One of my favorite fossils is trilobites. They’re extremely common due to their hard bodies. In fact, even their eyes are well-preserved because of their hard mineral make-up. I personally recall entering touristy-stores seeing countless fossils of these guys in the mid-west to the west (which, unsurprisingly, was once a shallow sea). This image shows the different lineages of this organism. Studies show that the ‘rib’ count has changed over time in each individual species, often without regard to how the other species changed. Going back further, there is less and less divergence in each species. Eventually, as evolution predicts, they all meet at a common ancestor.

So naturally the next step is to find fossils which show more significant changes. Let’s take birds and reptiles. They hold similarities between each other, both morphologically (certain shapes and structures) and phylogenetically (genetic sequence). A good hypothesis is that they came from one common ancestor. If this is true, the links between birds and its ancestors and reptiles and its ancestors should lead to the same point. They do. Dinosaurs are the ancestors of both. The links between birds and dinosaurs are so incredibly well established that I’d prefer to not go over them in detail. But for starters, some dinosaurs sported feathers and claws and had the same proteins for the feather-making process as extant birds. The links between reptiles and dinosaurs is easier just on intuition, so I’ll leave it at that for now.

Other transitional fossils include the already mentioned Tiktaalik. A view of the history of life can be see here. This shows the change in head and neck structure. Recent research on long-ago discovered Tiktaalik fossils has shown the importance in the gradual bone changes in the neck. These changes – a hallmark of evolution – were important to the ability to turn its head. This is a hallmark because natural selection only modifies what already exists. This is precisely what happened.

Going further with this example, evolution makes predictions as to how early fish evolved to survive on land. If there were lobe-finned fish 390 million years ago and obviously terrestrial organisms 360 million years ago (which is what the fossil record shows), then if scientists are to find transitional fossils, they should date in between that time frame. There should be an animal that shows both features of lobe-finned fish and terrestrial animals. Tiktaalik is that animal. It has fins, scales, and gills, but it also has a flat, salamander-like head with nostrils on top of its nose. This is a good indication that it could breathe air. Its eyes were also placed there, indicating that it swam in shallow waters. Furthermore, it was lobe-finned, but shows bones (which eventually evolved into the arm bones you used to get out of bed today) that were able to support its weight to prop itself up. And of course, it dates to 375 million years ago.

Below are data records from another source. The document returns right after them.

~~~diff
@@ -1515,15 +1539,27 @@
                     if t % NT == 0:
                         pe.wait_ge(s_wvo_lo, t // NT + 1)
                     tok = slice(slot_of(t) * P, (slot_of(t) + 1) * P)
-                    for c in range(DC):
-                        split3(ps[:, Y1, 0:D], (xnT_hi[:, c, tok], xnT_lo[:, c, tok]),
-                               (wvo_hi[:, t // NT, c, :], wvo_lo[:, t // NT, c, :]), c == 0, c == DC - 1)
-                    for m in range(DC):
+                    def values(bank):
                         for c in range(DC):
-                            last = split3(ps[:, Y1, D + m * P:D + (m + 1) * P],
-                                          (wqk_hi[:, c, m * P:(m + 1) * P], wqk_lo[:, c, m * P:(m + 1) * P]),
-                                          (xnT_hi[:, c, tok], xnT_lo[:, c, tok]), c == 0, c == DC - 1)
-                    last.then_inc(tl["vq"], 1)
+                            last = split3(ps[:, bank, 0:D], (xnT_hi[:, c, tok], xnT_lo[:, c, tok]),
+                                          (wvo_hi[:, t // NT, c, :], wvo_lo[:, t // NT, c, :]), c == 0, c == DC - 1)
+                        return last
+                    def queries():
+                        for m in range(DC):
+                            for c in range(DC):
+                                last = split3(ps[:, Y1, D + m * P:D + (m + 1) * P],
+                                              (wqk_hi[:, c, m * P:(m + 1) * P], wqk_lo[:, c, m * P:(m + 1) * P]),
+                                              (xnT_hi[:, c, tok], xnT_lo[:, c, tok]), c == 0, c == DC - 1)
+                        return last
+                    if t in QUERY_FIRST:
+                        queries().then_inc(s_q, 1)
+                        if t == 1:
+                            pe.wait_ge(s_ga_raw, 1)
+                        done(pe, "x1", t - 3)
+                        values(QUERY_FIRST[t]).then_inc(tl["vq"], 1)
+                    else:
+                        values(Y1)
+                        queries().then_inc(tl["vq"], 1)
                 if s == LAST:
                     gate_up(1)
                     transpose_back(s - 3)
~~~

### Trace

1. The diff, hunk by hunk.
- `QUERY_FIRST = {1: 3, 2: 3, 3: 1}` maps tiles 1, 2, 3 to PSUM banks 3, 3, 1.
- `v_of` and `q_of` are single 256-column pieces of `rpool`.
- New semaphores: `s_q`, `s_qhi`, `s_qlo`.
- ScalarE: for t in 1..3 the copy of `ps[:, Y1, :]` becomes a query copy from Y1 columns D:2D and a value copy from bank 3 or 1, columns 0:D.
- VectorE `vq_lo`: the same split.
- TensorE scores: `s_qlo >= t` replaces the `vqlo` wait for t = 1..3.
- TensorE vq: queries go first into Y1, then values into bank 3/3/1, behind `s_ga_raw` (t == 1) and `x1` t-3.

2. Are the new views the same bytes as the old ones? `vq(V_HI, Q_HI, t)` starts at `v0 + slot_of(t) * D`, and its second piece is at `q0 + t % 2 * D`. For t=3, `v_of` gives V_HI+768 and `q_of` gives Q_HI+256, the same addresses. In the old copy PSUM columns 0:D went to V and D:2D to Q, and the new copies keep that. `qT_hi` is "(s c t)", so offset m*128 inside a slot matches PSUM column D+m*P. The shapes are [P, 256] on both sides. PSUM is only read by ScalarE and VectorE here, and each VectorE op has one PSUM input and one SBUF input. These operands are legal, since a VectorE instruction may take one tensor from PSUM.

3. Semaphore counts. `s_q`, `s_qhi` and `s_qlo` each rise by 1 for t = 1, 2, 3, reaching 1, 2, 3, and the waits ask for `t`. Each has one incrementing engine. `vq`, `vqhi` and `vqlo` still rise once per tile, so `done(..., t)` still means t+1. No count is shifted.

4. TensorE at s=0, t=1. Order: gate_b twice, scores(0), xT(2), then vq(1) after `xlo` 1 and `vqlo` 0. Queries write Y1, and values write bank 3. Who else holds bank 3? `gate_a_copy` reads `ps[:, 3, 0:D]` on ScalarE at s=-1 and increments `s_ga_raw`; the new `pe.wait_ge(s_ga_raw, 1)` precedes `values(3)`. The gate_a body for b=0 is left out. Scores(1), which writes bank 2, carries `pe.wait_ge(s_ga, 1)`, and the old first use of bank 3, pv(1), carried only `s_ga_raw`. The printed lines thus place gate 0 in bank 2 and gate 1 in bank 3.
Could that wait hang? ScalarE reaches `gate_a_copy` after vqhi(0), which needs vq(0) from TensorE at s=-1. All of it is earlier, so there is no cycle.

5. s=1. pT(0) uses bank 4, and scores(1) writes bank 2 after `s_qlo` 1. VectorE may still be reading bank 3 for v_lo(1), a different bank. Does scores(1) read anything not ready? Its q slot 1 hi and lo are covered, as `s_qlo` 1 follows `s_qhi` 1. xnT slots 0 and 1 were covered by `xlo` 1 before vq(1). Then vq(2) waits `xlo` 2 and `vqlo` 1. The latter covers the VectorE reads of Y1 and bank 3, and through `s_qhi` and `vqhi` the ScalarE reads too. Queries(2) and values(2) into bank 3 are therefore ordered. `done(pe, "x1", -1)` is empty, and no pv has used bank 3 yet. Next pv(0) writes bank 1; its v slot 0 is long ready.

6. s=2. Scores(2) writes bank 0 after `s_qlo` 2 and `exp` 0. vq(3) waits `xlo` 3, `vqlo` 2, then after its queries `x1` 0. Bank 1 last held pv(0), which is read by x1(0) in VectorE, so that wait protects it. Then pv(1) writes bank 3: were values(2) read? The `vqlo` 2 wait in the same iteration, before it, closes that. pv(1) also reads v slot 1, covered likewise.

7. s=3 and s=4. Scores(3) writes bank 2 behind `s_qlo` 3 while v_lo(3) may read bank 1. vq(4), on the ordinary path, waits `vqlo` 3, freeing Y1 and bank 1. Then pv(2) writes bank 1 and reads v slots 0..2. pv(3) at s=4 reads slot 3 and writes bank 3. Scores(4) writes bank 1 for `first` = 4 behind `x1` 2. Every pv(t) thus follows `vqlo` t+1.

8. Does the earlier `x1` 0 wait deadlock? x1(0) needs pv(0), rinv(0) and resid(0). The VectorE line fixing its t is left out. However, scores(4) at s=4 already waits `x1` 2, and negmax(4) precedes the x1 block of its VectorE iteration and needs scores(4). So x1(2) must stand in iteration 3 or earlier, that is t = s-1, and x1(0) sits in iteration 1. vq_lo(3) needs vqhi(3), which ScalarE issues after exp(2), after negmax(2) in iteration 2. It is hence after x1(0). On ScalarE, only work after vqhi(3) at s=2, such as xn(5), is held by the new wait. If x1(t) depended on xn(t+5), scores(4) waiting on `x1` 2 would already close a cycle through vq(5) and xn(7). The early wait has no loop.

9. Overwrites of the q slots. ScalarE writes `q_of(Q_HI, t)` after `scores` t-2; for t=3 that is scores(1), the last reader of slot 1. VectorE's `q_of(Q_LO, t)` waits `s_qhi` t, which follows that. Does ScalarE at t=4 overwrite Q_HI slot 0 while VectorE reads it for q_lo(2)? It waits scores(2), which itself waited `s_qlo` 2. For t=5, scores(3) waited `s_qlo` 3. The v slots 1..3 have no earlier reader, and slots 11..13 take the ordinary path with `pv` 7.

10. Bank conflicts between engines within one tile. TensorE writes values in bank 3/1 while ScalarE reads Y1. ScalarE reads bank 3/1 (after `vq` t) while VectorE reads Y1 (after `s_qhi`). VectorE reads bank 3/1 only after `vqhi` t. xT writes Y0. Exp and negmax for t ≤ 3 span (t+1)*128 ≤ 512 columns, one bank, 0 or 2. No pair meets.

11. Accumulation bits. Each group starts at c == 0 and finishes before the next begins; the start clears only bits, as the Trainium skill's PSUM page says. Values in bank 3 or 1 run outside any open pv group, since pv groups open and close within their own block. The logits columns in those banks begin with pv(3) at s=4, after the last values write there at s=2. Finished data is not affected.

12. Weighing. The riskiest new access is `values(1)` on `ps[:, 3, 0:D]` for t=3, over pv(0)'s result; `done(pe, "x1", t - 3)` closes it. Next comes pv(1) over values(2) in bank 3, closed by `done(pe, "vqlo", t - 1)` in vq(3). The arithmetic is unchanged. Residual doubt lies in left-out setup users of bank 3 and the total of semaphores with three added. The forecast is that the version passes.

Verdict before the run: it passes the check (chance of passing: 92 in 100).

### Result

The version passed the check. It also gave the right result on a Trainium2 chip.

Next, evolution says the fossil record should show recent fossils being more closely related to extant species than are early fossils. This is precisely what happens. Sixty million years ago there were no whales. Fossils resembling modern whales only show up 30 million years ago. So, again, evolution makes a predication: if transitional fossils are to be found, they will be within this gap. And so it is.

We begin with Indohyus. It was an artiodactyl. This is important because extant whales have vestigial bones which indicate that they came from this order: scientists expected to find this because, again, evolution predicted it. It should be of no surprise that this fossil dates to about 48 million years ago, right in the predicted gap. From here there is a gradual evolution shown in the fossil record which leads up to modern whales.